16. The theme that practicality was the road to engaging the interest and initiative of the students played a major role more recently in John Dewey's pragmatic philosophy of education. Interpreters of Dewey's pedagogy often think that his purpose was to urge "practical training" rather than to simply use practical problems as the source of student engagement so that the student's faculties of critical reason and social sympathy would be improved through active use.
17. This tendency to subvert indirect in favor of direct methods is greatly aggravated by two more modern developments: teachers becoming employees of educational establishments who are held "responsible" for their students' progress (see McClintock 1982) and "evaluation" techniques geared to outward performance.
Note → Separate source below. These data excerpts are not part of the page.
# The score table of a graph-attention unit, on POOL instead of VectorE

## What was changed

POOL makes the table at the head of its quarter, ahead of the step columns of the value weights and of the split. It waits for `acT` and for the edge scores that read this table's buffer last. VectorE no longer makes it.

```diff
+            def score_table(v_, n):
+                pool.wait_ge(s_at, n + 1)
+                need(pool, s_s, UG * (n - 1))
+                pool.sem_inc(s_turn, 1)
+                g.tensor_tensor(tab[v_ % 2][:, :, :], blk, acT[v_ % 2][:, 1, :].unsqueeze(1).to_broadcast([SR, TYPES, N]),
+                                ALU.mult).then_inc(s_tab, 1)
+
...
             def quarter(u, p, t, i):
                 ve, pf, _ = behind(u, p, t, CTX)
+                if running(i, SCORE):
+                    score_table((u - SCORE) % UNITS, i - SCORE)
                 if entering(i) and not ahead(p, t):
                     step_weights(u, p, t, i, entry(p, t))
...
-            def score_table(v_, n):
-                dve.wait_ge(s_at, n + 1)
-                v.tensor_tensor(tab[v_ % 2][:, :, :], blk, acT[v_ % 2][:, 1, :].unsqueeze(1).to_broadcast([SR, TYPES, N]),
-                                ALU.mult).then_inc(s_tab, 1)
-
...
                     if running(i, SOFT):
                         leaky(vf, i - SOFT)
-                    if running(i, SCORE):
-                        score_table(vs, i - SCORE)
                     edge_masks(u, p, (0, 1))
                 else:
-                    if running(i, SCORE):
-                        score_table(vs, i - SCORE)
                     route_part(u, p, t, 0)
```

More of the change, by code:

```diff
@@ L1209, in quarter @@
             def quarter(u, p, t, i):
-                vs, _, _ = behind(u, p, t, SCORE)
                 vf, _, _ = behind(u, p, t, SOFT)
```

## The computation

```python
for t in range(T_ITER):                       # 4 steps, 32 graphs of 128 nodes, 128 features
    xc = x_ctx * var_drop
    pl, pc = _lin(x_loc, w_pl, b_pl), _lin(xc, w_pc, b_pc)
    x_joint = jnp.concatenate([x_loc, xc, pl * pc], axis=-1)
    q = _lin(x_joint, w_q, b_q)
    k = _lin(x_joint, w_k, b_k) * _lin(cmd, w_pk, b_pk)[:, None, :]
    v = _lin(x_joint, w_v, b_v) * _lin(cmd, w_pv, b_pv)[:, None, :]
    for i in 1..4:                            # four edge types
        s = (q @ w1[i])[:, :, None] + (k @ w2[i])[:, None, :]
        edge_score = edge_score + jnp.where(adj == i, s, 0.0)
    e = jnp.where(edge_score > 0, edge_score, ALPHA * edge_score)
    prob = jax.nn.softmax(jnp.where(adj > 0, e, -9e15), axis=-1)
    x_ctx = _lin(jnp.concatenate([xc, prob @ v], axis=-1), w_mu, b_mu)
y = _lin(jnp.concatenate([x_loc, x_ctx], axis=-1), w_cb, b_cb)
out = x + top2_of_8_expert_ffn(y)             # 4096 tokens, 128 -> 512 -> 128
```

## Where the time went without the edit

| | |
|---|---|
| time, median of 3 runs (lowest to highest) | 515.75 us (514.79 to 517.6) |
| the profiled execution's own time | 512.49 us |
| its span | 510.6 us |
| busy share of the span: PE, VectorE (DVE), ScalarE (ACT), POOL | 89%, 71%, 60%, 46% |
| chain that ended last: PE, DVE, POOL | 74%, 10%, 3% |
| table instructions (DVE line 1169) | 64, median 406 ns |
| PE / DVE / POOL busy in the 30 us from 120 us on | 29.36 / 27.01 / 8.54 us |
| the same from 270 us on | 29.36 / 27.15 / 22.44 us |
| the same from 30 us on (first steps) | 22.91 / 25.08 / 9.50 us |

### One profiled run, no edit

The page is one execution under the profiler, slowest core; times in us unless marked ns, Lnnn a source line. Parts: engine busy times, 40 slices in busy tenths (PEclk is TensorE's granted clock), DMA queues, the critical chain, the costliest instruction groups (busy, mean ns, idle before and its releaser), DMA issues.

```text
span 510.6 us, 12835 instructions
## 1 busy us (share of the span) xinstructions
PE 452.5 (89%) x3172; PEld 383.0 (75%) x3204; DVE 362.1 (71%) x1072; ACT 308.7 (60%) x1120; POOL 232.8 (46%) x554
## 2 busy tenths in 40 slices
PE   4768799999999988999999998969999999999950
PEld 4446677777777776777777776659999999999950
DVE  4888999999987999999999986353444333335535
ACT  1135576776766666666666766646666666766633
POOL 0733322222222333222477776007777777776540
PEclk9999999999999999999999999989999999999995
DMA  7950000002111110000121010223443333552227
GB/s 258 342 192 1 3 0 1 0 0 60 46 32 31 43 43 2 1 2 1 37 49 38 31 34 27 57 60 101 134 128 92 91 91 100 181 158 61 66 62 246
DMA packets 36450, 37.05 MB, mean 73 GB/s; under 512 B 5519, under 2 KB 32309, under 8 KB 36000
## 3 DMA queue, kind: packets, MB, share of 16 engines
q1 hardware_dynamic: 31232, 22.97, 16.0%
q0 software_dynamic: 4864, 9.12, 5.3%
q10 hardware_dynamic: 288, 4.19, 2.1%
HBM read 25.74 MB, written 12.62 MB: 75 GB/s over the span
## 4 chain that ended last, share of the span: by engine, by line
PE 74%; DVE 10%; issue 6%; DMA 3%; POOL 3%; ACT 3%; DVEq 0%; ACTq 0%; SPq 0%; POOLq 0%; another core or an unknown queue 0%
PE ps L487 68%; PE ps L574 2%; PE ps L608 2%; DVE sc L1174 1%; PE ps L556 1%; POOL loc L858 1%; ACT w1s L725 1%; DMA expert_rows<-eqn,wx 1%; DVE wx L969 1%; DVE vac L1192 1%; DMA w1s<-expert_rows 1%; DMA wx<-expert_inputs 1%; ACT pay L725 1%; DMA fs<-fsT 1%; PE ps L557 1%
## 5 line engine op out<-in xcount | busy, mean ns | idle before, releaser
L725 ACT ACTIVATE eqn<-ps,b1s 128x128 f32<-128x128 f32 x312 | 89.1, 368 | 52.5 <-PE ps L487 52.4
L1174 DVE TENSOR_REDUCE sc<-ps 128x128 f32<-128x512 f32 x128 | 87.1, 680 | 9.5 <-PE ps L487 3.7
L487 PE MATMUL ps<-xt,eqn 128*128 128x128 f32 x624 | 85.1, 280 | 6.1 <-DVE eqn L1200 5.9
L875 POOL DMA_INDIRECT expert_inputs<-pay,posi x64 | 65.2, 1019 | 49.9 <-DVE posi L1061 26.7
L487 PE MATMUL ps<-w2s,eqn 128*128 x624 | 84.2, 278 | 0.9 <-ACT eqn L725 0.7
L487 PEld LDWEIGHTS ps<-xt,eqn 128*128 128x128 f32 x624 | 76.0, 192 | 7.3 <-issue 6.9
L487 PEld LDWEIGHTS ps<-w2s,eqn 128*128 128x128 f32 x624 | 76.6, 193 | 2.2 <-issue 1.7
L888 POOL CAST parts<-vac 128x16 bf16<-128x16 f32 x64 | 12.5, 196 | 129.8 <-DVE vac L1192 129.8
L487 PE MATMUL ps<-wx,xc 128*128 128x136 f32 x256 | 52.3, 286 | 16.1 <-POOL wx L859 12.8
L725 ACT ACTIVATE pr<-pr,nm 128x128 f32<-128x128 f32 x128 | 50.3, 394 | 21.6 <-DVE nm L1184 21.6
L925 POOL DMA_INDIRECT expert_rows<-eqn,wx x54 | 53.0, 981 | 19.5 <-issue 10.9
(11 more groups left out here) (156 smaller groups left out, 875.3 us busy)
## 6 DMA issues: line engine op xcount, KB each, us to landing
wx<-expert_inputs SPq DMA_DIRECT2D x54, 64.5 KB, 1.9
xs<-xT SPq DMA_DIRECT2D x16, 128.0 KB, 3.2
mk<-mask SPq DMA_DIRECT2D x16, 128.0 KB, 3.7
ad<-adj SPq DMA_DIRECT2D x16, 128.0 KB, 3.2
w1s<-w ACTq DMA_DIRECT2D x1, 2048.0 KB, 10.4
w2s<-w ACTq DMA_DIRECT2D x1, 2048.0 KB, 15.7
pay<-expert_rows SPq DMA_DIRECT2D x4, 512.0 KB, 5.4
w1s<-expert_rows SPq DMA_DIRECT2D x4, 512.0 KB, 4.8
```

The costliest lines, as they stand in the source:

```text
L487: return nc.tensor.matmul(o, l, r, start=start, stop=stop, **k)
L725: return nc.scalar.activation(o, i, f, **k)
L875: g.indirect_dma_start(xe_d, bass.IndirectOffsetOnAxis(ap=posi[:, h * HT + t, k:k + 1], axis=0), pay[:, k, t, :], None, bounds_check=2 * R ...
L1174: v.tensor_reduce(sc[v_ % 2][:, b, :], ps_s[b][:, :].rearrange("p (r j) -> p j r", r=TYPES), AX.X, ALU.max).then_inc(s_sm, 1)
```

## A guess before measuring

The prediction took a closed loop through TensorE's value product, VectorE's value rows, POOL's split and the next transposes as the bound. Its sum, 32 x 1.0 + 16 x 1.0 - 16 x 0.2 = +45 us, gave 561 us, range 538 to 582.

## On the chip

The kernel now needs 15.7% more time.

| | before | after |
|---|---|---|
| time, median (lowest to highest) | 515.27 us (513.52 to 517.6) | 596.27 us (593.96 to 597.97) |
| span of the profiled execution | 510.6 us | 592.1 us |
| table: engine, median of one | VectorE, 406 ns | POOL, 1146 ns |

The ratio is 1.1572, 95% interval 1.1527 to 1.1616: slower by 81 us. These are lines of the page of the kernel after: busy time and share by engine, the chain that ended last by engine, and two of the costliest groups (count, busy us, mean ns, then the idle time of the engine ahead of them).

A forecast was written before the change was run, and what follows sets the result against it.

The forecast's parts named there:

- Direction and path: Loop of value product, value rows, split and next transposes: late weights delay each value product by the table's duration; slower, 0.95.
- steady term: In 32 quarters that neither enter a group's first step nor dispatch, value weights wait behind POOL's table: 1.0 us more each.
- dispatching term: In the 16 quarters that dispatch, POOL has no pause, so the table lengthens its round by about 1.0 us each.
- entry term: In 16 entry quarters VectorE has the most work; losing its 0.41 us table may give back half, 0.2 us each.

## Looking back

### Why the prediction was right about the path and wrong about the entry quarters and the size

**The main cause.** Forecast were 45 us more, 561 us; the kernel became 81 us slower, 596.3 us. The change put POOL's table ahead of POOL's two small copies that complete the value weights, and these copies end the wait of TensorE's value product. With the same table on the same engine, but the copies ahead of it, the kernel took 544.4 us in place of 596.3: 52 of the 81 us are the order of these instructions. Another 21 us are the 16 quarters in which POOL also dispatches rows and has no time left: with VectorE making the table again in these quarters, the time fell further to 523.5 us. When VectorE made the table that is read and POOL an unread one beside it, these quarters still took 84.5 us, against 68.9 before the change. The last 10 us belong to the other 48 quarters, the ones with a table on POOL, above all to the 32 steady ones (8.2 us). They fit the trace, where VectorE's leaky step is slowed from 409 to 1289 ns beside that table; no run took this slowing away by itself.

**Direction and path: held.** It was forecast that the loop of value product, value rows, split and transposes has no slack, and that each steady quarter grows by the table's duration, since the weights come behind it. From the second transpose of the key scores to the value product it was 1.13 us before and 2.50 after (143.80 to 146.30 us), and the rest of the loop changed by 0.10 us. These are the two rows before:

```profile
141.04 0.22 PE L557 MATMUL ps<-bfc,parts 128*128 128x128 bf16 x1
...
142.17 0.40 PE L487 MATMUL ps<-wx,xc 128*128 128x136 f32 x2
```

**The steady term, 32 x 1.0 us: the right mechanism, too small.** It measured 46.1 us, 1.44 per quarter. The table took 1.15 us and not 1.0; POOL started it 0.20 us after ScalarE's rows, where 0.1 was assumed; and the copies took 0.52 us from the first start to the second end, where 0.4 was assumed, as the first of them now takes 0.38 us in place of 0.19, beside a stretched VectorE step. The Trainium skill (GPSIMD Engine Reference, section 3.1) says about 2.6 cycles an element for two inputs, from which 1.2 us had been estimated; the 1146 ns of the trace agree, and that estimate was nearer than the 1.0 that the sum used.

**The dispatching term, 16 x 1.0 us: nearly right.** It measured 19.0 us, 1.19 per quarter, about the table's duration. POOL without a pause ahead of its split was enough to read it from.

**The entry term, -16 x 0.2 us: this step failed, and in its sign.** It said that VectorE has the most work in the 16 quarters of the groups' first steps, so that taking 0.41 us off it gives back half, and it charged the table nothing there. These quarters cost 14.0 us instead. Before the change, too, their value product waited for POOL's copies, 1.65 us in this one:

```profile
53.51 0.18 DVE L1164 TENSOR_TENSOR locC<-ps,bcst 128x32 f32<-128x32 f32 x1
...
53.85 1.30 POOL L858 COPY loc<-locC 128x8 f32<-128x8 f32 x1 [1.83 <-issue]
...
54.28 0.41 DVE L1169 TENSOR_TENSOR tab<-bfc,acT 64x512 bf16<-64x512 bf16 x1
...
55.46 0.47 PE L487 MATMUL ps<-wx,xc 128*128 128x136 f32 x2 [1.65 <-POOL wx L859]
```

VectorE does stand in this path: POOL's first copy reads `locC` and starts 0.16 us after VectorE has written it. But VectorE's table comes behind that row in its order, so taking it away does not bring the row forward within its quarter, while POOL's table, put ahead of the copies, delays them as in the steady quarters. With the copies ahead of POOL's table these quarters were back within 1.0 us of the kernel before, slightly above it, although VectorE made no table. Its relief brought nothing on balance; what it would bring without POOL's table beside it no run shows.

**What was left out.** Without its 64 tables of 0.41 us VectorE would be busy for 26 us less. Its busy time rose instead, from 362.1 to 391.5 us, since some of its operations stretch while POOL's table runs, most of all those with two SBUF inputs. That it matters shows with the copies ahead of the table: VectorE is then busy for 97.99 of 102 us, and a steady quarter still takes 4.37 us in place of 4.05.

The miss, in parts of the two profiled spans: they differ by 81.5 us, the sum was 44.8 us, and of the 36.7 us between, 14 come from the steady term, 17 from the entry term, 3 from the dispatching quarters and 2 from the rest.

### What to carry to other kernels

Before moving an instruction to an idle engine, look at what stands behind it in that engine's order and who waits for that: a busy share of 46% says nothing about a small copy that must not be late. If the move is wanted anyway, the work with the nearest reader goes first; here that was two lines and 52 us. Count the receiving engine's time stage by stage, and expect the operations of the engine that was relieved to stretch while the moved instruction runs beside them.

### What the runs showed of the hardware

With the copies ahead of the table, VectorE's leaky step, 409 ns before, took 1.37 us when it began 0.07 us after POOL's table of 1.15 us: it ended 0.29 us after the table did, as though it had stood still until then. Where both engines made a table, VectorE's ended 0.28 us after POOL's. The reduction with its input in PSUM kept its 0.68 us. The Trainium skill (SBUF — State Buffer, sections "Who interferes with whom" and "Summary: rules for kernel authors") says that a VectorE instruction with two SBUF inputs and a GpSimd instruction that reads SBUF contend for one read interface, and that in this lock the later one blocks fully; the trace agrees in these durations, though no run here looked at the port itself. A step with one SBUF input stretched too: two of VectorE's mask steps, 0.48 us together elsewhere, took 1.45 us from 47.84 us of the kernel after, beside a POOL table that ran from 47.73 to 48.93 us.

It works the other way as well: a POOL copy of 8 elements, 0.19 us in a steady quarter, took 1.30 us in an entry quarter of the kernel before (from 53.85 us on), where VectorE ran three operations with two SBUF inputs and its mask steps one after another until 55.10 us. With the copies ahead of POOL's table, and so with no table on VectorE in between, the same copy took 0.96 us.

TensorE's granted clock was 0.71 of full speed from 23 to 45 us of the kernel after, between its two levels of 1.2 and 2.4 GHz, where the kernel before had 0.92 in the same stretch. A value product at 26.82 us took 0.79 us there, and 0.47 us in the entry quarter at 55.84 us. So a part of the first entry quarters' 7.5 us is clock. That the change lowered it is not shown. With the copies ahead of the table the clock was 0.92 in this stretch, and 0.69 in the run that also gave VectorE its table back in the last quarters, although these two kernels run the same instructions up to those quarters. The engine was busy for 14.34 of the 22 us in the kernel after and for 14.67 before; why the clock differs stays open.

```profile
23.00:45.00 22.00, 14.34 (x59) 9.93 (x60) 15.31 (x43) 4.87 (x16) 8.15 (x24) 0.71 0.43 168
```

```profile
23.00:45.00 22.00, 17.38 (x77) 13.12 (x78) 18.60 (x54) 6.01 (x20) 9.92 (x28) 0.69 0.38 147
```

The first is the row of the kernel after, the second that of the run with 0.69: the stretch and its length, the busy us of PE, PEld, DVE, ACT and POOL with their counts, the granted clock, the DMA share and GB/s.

18. For instance, the Cambridge Platonist Ralph Cudworth writing in the late 1600's noted that "knowledge was not to be poured into the soul like liquor, but rather to be invited and gently drawn forth from it; nor the mind so much to be filled therewith from without, like a vessel, as to be kindled and awakened." (1996, 78) Cudworth also saw clearly the active nature of learning: "knowledge is an inward and active energy of the mind itself, and the displaying of its own innate vigour from within, whereby it doth conquer, master, and command its objects... ." (73)
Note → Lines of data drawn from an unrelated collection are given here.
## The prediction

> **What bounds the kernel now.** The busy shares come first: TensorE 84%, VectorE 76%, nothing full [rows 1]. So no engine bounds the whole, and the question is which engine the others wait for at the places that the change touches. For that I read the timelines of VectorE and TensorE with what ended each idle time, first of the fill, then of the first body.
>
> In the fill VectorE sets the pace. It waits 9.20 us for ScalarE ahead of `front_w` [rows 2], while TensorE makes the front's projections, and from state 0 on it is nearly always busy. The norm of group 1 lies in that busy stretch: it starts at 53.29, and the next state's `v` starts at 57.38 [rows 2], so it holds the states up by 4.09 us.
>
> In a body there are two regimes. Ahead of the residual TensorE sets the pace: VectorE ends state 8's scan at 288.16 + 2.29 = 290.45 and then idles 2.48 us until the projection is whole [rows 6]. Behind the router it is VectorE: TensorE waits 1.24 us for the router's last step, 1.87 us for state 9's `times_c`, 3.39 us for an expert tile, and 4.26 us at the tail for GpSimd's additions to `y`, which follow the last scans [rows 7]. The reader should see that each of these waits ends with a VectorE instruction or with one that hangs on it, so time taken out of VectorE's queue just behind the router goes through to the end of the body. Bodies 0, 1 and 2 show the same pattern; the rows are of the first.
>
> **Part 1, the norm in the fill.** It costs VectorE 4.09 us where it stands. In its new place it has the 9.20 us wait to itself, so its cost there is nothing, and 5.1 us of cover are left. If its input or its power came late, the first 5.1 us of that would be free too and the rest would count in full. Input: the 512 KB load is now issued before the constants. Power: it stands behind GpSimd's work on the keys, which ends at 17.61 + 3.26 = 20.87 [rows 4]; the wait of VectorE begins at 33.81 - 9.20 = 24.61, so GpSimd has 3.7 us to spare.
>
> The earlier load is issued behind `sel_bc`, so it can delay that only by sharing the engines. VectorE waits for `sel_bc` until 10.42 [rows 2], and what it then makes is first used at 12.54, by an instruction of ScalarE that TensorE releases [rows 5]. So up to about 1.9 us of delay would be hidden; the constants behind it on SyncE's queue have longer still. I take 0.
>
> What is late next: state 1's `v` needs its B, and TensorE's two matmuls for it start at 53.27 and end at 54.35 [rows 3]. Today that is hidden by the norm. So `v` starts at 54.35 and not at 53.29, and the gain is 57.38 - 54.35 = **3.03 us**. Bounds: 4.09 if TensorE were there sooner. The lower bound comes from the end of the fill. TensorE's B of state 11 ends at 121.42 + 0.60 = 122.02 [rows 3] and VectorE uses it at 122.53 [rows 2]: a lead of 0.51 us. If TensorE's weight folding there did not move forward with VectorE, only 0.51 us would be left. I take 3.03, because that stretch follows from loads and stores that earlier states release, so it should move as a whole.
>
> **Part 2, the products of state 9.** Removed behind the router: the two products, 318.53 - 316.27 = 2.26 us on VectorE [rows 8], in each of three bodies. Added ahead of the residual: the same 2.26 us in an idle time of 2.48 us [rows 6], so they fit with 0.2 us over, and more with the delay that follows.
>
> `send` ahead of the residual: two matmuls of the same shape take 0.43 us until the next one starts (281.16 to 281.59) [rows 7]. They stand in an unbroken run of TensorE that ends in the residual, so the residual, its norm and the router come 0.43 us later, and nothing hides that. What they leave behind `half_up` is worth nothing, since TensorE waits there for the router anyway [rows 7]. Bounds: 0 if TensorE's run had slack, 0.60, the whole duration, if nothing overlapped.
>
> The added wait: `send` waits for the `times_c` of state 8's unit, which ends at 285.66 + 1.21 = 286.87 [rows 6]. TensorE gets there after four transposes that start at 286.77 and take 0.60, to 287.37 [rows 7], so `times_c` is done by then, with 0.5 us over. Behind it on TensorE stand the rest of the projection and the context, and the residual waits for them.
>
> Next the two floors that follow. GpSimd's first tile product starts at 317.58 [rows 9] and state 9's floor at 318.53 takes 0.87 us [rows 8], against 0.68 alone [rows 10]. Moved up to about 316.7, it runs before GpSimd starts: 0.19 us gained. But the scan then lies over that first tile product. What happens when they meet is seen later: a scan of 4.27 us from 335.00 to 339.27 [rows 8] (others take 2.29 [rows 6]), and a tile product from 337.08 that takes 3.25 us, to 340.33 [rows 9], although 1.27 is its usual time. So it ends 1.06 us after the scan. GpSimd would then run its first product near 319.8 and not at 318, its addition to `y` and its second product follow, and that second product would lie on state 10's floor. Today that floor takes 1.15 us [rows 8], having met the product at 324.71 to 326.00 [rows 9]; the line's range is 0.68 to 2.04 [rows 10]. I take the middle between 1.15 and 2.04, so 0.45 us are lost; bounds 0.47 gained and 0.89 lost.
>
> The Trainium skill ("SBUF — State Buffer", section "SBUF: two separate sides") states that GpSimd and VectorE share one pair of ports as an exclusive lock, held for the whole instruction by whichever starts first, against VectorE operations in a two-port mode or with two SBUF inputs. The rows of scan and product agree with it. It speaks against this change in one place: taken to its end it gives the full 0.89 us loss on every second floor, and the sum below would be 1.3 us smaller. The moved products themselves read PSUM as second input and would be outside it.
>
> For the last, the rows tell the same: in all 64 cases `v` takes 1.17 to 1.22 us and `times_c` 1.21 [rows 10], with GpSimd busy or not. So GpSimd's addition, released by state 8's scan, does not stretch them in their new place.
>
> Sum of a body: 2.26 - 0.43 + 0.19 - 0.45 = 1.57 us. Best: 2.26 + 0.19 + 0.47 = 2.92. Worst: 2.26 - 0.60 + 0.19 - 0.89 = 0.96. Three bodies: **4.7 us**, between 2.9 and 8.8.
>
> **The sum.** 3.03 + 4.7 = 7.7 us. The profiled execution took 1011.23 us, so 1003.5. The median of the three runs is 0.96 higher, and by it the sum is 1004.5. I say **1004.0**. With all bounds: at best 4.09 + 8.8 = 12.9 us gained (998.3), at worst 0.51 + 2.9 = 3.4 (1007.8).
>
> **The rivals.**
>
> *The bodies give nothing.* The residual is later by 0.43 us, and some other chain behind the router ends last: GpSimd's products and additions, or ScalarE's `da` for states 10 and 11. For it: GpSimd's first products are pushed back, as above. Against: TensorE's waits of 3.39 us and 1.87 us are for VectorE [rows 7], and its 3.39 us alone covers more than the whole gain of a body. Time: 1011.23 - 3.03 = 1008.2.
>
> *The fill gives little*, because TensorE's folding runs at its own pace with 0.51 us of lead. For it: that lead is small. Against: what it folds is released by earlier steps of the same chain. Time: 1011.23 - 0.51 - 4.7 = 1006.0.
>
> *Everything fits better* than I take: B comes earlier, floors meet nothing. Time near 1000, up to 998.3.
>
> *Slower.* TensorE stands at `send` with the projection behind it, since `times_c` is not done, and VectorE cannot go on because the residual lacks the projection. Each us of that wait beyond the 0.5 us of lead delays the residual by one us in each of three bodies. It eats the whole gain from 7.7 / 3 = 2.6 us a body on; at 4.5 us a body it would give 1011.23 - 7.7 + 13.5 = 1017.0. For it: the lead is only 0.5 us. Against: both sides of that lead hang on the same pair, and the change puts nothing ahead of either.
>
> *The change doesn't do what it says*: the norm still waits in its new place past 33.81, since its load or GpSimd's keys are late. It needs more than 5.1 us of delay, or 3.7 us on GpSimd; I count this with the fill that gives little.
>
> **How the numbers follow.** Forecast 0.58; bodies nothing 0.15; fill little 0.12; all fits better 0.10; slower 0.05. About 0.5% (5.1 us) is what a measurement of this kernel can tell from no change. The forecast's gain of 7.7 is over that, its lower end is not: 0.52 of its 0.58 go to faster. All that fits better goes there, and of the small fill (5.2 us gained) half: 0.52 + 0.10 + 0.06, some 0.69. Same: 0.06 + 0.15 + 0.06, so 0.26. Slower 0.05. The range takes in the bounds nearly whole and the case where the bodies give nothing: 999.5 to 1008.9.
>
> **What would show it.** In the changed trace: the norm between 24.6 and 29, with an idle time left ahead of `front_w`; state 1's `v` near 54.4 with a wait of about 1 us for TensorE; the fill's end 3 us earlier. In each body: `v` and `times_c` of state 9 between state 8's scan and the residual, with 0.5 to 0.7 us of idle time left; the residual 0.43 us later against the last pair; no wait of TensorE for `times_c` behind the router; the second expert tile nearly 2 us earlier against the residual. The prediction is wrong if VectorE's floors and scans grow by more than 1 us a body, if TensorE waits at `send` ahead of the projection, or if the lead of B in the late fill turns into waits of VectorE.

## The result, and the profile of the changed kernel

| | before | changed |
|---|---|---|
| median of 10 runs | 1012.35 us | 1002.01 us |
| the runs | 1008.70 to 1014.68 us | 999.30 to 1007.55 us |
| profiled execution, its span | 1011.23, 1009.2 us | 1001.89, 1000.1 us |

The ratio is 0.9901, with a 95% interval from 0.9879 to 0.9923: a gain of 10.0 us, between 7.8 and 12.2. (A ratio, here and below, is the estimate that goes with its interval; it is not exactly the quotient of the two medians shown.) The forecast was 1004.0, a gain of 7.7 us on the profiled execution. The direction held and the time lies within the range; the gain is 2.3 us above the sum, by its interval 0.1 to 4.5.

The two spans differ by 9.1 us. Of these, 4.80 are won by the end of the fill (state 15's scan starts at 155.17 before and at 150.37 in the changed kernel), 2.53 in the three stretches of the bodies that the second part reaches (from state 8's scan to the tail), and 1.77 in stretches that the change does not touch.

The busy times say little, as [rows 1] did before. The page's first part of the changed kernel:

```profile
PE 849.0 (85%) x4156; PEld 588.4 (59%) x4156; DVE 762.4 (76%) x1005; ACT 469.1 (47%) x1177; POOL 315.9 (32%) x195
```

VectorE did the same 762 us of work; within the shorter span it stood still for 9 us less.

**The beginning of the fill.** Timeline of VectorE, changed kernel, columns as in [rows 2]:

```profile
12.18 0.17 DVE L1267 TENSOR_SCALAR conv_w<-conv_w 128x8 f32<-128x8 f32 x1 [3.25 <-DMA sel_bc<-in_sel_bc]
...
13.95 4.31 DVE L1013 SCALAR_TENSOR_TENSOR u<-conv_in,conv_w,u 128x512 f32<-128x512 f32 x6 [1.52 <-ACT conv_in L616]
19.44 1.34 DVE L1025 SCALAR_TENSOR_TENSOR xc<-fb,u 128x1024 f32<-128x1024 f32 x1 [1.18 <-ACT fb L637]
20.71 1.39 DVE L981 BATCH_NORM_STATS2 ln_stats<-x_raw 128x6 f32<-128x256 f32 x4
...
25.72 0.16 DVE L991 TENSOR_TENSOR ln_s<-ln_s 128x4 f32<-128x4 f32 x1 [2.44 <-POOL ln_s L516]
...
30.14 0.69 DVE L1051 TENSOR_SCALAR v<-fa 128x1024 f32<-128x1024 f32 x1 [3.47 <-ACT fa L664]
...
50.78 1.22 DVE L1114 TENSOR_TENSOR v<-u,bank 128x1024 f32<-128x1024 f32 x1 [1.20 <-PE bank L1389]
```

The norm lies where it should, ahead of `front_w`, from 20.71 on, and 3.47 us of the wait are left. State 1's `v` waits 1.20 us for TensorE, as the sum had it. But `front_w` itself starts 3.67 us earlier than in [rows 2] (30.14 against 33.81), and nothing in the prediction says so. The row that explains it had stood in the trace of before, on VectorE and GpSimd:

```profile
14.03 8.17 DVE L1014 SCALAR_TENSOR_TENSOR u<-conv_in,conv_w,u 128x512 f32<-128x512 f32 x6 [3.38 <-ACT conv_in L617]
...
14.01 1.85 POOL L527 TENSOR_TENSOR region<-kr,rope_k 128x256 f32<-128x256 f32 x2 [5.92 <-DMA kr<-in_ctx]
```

19. This can't-push-on-a-string asymmetry was reflected in our previous discussion of extrinsic and intrinsic motivation. Extrinsic motivation can override and crowd out intrinsic motivation to control behavior, but removing the former will not automatically supply the latter. One cannot extrinsically bring about intrinsically-motivated action just as opening a faucet cannot itself supply water pressure. The oft-repeated ("war-horse") metaphor for this insight is: "[W)hile we may lead a horse to water we cannot make him drink" (Dewey 1916, 26).